We also need to check how this looks on mobile.

I already have one request, though 😄 Could we move the diagram key from the left to the bottom of the chart (or the top) and maybe reduce the height of the y-axis a little so that we have something with an aspect ratio closer to 3:1 rather than 3:2 (would make it easier to add the diagram above/below the current calendar).

benjaminweb commented 5 years ago

Thanks for your feedback.

Let's rethink architecture before creating a chaos ;-):

o get_prices: factor out into dedicated prices API o plot_chart o draw_calendar

That prices API would enable others to create things we do not even dream of. Can't say when I will devote my time on the prices API.

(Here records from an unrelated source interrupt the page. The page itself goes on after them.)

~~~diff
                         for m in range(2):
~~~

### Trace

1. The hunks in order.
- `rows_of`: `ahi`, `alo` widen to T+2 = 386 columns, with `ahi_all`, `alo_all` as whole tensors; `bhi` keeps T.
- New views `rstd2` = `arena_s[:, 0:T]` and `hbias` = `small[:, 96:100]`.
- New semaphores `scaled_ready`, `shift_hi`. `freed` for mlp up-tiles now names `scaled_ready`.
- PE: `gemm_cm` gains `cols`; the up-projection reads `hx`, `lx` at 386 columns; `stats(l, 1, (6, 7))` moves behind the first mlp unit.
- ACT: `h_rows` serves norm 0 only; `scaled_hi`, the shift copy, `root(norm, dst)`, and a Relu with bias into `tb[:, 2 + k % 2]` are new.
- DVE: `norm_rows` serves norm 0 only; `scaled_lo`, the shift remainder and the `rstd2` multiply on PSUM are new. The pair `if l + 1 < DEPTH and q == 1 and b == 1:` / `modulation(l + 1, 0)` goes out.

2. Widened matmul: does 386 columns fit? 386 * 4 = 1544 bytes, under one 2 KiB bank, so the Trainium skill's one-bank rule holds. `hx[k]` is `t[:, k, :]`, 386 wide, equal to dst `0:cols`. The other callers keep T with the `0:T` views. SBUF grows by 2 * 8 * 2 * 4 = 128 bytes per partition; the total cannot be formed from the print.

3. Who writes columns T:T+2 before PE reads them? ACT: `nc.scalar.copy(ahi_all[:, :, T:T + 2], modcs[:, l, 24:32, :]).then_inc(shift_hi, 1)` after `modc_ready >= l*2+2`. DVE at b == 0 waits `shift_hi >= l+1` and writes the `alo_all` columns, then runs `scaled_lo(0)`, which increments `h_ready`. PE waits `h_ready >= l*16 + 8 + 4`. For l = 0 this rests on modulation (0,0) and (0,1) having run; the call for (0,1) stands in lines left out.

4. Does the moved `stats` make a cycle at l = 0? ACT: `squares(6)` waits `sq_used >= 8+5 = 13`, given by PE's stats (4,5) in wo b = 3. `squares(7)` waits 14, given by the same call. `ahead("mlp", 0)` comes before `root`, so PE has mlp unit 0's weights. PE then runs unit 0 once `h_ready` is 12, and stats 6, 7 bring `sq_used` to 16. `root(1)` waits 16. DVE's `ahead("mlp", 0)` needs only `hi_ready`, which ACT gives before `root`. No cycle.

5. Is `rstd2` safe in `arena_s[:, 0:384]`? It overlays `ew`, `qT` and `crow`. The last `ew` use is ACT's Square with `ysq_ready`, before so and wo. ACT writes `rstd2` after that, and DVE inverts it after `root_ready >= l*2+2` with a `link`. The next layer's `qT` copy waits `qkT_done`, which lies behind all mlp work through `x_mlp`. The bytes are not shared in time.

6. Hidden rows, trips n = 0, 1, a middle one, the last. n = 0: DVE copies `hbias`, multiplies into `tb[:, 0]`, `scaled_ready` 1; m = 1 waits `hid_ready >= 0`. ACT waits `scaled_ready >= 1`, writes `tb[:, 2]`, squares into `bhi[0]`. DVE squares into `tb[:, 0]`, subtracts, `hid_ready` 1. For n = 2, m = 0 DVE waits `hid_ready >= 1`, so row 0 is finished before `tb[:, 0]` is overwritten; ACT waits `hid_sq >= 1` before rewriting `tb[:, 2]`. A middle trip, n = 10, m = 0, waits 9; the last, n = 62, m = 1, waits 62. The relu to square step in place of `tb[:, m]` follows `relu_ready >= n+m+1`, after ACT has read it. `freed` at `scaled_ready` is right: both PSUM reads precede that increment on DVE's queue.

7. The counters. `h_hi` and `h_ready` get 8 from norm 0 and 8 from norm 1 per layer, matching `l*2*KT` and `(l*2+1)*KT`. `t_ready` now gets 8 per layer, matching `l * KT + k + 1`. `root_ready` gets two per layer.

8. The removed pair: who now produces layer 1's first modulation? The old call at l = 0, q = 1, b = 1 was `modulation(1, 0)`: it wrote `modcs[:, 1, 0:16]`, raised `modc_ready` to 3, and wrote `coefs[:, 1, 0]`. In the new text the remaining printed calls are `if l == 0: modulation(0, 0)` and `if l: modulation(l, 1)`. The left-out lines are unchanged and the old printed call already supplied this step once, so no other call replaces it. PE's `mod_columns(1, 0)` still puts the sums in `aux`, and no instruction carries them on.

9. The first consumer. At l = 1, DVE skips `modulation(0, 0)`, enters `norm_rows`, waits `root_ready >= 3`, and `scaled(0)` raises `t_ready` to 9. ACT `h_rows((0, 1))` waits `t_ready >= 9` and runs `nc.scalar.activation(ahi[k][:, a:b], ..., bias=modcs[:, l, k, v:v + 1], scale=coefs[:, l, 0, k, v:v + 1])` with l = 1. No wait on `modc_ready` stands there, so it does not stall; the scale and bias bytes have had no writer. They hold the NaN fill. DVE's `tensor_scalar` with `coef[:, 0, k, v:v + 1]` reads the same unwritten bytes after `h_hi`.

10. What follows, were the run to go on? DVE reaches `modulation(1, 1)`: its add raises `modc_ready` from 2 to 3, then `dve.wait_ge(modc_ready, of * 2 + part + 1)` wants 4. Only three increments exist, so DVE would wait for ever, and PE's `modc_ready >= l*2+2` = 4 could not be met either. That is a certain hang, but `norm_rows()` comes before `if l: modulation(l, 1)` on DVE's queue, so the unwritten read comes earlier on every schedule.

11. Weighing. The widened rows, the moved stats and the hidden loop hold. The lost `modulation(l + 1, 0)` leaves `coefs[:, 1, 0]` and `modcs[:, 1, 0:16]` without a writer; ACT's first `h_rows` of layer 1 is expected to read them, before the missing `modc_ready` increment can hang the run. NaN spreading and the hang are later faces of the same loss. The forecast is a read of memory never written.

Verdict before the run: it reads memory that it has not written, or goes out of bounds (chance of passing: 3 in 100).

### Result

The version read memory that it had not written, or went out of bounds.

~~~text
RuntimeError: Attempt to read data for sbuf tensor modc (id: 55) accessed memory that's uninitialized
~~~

btw: would it be a prices API or a Sparpreis API only?

benjaminweb commented 5 years ago

Update

ø get_prices: factor out into dedicated prices API ø plot_chart: renewed ø draw_calendar (segment): all routes (except /stationId) return HTML by default, json if Accept: application/json is part of headers

=> what's next?

Conceptualise entry page with search boxes, similar to bahn.guru's root page.

What's the coverage of the connections? All or only sparpreise?

benjaminweb commented 5 years ago

Update: Version 0.1.8.1 of sparpreis-api

https://bahn.jetzt

TODO:

nepumuk-fs commented 2 years ago

@juliuste ”since people are often looking for the lowest possible price, displaying the median price probably wouldn't help them. But it might make sense to have some other form of sorting, e.g. considering not only the price but the price per travel time (price maybe squared). I will think about this again.“ @derhuest That graph thing seems to go off course…

What about showing the cheapest price with its (shortest) travel time and the shortest travel time with its (cheapest) price?